Exercise directions: Take each line of the records below that contains the string "full" and copy it.

Start of Material provided

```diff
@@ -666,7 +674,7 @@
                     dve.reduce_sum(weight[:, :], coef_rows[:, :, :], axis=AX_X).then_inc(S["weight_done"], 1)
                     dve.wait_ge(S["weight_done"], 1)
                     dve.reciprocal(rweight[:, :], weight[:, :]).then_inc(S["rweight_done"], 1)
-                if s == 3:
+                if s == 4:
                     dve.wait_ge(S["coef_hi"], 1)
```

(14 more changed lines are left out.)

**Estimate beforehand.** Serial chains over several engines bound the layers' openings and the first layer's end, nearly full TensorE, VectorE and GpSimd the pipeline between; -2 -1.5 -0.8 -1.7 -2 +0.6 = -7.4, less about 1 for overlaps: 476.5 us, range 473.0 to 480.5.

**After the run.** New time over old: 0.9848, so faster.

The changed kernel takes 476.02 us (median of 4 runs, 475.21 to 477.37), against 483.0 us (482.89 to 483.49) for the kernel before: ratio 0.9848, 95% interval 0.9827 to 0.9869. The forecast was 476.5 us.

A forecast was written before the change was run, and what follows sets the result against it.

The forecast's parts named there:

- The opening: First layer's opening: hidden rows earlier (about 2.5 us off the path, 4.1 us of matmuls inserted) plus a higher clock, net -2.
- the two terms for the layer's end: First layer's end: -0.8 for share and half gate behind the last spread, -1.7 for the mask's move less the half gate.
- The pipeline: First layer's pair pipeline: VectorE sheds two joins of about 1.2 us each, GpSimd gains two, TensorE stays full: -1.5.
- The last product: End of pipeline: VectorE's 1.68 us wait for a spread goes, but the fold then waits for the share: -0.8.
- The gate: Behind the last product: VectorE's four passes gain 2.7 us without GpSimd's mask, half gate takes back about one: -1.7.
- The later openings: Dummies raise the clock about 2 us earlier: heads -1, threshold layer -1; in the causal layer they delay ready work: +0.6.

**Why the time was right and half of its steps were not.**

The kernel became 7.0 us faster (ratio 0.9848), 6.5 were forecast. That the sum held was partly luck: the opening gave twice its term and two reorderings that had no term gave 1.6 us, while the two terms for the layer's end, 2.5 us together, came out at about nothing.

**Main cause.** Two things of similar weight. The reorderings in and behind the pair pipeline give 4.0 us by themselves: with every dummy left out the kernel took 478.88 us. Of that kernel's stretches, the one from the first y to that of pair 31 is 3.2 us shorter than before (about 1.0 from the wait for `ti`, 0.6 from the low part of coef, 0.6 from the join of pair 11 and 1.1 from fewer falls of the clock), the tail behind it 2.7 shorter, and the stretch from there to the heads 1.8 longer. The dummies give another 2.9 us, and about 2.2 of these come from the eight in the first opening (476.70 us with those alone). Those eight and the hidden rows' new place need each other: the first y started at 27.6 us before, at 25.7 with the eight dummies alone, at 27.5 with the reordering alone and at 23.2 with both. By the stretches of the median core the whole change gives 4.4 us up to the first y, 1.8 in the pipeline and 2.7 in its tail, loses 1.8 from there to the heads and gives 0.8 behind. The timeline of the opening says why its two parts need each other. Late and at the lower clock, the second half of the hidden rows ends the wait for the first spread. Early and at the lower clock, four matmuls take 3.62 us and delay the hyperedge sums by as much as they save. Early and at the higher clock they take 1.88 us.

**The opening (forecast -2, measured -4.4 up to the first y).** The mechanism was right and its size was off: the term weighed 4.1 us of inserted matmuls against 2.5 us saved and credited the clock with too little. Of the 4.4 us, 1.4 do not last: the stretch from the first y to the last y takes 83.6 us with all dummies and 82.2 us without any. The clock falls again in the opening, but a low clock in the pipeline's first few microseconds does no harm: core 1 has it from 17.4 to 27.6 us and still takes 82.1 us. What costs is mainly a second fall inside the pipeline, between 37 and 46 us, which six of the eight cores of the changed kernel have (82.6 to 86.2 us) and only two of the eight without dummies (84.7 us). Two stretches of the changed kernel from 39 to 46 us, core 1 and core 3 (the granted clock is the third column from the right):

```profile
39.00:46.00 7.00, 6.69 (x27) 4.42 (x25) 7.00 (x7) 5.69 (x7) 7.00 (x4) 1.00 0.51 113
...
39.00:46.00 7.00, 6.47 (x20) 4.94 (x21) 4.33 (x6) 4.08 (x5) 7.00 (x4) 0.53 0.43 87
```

End of Material provided

Exercise result:
**Estimate beforehand.** Serial chains over several engines bound the layers' openings and the first layer's end, nearly full TensorE, VectorE and GpSimd the pipeline between; -2 -1.5 -0.8 -1.7 -2 +0.6 = -7.4, less about 1 for overlaps: 476.5 us, range 473.0 to 480.5.
- The pipeline: First layer's pair pipeline: VectorE sheds two joins of about 1.2 us each, GpSimd gains two, TensorE stays full: -1.5.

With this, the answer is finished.